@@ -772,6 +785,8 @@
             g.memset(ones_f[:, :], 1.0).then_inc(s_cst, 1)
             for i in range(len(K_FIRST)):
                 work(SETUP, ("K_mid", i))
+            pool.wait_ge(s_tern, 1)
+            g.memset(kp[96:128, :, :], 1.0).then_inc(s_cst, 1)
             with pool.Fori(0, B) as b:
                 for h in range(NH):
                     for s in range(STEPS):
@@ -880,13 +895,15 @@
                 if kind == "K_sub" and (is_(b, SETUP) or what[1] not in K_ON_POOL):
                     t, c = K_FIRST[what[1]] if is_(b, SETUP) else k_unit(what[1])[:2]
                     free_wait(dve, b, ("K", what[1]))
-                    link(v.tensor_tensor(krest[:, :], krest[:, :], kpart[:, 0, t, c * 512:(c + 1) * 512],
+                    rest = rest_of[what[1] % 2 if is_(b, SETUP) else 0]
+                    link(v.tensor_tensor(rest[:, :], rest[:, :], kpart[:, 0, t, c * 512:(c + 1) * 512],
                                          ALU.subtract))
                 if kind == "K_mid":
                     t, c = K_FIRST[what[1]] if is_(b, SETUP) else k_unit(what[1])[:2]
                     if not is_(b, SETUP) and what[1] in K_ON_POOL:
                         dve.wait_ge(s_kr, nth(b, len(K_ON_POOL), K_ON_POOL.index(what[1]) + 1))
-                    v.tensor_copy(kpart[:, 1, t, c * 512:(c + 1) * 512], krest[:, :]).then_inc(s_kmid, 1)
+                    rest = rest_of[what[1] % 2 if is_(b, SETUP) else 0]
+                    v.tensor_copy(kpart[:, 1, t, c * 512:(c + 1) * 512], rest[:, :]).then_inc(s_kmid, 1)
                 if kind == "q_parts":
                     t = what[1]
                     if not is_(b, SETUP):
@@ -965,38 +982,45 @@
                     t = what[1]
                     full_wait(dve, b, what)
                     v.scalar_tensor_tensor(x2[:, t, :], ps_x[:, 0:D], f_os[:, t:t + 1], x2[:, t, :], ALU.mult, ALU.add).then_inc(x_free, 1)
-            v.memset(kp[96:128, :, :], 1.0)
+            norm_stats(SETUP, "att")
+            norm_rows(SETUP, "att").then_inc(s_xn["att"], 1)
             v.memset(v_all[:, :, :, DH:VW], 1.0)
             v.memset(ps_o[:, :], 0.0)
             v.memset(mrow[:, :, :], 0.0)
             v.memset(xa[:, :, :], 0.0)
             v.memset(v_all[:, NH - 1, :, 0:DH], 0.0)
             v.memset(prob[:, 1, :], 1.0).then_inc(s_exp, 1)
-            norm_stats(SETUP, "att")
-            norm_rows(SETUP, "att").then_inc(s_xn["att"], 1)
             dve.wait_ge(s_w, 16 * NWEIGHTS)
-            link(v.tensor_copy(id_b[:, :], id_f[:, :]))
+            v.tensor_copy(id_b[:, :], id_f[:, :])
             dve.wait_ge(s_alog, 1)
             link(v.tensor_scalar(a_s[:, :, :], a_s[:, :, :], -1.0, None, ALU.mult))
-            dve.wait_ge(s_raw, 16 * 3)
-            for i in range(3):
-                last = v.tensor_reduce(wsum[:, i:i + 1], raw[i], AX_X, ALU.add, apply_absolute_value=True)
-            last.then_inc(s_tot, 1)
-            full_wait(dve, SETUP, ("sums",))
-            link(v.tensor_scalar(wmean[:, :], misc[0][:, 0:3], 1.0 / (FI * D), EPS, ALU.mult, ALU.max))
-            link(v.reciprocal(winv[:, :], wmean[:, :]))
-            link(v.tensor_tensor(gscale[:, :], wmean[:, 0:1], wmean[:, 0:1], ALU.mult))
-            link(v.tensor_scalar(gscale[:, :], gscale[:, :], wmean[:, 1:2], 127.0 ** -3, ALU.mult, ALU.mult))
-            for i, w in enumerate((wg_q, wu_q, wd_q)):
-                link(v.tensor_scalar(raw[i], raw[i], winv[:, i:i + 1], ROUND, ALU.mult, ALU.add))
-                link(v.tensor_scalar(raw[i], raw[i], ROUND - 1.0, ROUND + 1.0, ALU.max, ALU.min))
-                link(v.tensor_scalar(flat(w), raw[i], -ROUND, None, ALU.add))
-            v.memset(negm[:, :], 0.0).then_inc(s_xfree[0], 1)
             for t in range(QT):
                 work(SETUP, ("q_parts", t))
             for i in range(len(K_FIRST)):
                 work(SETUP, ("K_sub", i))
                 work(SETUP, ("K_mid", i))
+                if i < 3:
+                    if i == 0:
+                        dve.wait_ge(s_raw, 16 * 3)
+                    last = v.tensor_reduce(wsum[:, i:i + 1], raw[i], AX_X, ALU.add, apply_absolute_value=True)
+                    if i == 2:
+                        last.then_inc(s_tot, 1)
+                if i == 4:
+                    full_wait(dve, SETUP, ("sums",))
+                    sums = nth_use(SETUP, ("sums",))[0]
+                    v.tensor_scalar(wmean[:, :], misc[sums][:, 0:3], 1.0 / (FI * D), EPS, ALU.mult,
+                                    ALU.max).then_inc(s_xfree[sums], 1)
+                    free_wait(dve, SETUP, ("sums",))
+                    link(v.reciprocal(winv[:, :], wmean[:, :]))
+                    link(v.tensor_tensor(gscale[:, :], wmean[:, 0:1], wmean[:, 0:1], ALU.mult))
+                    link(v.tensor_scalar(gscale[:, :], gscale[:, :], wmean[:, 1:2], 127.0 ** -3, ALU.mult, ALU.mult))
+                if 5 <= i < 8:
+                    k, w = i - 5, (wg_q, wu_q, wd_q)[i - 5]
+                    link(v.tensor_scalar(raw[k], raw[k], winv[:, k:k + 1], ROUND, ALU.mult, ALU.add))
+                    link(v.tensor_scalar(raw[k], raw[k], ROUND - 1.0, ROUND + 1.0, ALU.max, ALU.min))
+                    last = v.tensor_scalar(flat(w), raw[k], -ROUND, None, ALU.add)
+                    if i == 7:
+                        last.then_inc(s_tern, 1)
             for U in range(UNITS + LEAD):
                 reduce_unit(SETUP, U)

What the task requires: Work out how many lines in the data above hold the word "winv". Reply with nothing but the count.

Written response: 4